Given data:

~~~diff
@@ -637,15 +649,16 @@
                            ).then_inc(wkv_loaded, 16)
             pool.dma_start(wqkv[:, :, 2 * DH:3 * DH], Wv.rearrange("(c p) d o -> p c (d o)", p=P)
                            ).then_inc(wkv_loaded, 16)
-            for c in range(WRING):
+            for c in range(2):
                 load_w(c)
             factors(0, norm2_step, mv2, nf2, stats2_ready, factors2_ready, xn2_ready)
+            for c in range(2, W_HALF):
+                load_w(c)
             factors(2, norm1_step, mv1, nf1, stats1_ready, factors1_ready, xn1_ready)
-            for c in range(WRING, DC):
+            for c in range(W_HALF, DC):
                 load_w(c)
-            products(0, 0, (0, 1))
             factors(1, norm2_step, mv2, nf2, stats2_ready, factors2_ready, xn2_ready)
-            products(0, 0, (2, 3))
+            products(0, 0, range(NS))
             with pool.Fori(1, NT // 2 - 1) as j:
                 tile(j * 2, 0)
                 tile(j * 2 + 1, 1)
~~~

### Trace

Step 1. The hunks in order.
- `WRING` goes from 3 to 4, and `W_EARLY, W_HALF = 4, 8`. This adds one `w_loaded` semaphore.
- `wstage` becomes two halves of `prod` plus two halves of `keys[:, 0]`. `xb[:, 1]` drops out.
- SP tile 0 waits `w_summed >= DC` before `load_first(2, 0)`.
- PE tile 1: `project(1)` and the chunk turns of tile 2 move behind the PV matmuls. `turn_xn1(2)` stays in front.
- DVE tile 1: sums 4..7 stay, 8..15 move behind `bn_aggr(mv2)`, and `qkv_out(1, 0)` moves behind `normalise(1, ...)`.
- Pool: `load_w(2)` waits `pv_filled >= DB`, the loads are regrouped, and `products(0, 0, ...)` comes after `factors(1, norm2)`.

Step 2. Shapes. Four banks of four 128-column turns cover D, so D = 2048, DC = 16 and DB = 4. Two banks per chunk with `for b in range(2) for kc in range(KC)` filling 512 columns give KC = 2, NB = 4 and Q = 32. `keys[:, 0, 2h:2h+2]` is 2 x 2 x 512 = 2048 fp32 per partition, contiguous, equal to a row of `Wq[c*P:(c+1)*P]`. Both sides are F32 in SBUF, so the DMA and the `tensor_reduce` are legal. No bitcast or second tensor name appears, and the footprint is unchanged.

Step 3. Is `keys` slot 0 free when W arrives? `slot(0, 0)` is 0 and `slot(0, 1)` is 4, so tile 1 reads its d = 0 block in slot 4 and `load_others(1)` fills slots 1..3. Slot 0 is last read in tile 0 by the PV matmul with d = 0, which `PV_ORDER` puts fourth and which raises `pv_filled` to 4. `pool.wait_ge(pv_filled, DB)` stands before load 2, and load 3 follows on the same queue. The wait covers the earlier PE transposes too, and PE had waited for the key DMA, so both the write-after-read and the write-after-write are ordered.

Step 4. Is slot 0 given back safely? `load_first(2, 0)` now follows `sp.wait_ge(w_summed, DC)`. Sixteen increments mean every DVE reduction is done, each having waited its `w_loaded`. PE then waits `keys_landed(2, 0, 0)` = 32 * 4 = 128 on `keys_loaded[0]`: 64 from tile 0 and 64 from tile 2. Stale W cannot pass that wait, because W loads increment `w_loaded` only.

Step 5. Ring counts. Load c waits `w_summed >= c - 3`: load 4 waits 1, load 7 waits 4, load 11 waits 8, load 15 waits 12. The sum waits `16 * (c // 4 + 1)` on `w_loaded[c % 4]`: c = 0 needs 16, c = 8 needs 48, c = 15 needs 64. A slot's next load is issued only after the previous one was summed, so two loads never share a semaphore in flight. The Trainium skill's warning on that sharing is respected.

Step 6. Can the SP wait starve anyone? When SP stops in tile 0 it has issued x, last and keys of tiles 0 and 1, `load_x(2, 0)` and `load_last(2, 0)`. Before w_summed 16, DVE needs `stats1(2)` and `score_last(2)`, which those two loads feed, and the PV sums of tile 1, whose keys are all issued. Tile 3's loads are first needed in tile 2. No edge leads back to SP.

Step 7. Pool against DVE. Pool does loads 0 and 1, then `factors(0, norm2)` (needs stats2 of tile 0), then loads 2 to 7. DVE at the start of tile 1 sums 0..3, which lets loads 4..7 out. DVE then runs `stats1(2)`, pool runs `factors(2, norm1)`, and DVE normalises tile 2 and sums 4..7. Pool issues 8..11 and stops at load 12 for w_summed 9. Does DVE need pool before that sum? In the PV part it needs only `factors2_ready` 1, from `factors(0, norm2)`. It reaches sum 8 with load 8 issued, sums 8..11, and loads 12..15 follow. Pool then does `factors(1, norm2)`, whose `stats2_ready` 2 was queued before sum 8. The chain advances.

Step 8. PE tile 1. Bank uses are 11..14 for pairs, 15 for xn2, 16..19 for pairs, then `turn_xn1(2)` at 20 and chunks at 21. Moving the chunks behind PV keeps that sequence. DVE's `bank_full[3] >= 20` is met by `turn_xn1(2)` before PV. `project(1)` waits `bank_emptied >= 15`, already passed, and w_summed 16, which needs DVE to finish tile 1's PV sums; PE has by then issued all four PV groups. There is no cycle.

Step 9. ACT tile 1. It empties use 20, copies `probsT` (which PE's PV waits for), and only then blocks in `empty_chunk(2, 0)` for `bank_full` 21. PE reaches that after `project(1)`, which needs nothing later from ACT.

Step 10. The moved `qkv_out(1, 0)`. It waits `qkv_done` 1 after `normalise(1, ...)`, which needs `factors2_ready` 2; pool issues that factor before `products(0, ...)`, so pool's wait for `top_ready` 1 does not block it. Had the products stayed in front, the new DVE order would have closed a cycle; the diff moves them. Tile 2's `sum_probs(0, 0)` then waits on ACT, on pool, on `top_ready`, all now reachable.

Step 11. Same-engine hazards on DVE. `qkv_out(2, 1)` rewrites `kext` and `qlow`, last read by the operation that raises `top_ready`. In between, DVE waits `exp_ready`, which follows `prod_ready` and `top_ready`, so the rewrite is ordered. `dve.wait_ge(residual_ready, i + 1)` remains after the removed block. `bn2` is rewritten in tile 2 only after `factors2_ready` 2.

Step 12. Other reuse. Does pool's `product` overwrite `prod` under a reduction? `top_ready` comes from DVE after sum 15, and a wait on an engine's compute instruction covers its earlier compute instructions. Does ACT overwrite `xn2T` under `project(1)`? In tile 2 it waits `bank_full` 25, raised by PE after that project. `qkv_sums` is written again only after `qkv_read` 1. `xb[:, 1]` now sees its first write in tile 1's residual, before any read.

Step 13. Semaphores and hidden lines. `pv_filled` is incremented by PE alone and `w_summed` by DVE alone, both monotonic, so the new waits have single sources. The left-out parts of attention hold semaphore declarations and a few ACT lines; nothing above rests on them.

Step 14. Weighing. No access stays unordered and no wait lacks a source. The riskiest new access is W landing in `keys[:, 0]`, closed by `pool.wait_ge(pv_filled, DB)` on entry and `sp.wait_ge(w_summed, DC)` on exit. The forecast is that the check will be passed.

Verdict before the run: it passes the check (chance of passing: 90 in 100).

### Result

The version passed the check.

* * *

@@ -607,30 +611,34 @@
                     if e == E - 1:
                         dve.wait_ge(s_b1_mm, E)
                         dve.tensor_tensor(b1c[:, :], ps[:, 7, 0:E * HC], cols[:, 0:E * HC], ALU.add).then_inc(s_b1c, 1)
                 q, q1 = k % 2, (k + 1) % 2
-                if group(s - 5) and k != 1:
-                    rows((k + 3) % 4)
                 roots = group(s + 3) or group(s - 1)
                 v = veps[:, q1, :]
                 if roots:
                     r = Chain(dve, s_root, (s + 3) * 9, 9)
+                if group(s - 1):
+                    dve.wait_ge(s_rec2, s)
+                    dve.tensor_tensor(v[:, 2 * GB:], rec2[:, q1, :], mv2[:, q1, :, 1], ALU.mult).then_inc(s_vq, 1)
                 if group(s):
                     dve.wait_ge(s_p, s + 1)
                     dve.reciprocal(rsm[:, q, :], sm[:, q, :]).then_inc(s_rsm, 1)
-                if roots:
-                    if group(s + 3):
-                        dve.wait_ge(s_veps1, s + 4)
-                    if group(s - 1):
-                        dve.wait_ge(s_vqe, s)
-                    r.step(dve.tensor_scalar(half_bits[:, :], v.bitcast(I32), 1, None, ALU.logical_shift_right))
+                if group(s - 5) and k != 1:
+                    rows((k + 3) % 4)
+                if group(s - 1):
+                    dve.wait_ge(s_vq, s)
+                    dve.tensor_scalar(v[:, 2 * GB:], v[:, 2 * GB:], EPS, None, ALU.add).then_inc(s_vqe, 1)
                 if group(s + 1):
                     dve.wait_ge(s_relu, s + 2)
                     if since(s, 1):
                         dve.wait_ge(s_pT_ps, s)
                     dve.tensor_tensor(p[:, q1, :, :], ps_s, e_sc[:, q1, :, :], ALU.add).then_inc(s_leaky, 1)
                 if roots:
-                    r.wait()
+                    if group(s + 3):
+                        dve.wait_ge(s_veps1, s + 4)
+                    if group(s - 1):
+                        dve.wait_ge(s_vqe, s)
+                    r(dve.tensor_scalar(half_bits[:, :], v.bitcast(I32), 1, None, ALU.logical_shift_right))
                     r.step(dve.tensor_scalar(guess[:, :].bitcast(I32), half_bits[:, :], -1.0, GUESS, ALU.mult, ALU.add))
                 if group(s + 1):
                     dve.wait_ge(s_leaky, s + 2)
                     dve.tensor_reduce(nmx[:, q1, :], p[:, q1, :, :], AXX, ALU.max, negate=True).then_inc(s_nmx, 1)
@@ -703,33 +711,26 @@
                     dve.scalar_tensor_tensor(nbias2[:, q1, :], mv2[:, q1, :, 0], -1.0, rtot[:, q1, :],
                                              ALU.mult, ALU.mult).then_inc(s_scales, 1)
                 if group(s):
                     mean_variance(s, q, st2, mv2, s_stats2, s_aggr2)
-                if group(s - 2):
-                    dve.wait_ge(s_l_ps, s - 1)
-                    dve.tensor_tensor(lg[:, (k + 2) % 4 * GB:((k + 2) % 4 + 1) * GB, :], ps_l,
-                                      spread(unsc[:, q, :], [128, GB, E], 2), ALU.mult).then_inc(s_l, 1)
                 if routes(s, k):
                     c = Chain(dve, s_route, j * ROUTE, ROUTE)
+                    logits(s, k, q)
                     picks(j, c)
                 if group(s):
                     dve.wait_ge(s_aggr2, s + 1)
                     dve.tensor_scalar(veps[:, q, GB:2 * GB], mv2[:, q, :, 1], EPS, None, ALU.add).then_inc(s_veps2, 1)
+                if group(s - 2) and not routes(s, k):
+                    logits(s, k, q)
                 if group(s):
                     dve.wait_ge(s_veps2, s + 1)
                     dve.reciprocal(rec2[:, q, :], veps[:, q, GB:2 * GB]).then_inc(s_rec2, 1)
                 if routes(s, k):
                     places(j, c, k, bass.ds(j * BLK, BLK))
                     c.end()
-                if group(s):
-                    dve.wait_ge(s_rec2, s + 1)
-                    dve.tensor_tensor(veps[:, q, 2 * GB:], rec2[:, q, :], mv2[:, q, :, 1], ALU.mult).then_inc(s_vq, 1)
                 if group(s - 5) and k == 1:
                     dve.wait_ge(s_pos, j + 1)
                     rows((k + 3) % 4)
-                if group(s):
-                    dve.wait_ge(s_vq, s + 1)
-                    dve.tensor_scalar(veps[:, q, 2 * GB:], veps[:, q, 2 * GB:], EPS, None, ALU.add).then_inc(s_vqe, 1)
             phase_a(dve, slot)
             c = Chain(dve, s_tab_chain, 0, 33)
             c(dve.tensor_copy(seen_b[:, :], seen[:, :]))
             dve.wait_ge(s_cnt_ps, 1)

The task: Filter the lines above so that only those with the string "semaphore" remain, then copy them.

Written solution:
- `WRING` goes from 3 to 4, and `W_EARLY, W_HALF = 4, 8`. This adds one `w_loaded` semaphore.
Step 5. Ring counts. Load c waits `w_summed >= c - 3`: load 4 waits 1, load 7 waits 4, load 11 waits 8, load 15 waits 12. The sum waits `16 * (c // 4 + 1)` on `w_loaded[c % 4]`: c = 0 needs 16, c = 8 needs 48, c = 15 needs 64. A slot's next load is issued only after the previous one was summed, so two loads never share a semaphore in flight. The Trainium skill's warning on that sharing is respected.
Step 13. Semaphores and hidden lines. `pv_filled` is incremented by PE alone and `w_summed` by DVE alone, both monotonic, so the new waits have single sources. The left-out parts of attention hold semaphore declarations and a few ACT lines; nothing above rests on them.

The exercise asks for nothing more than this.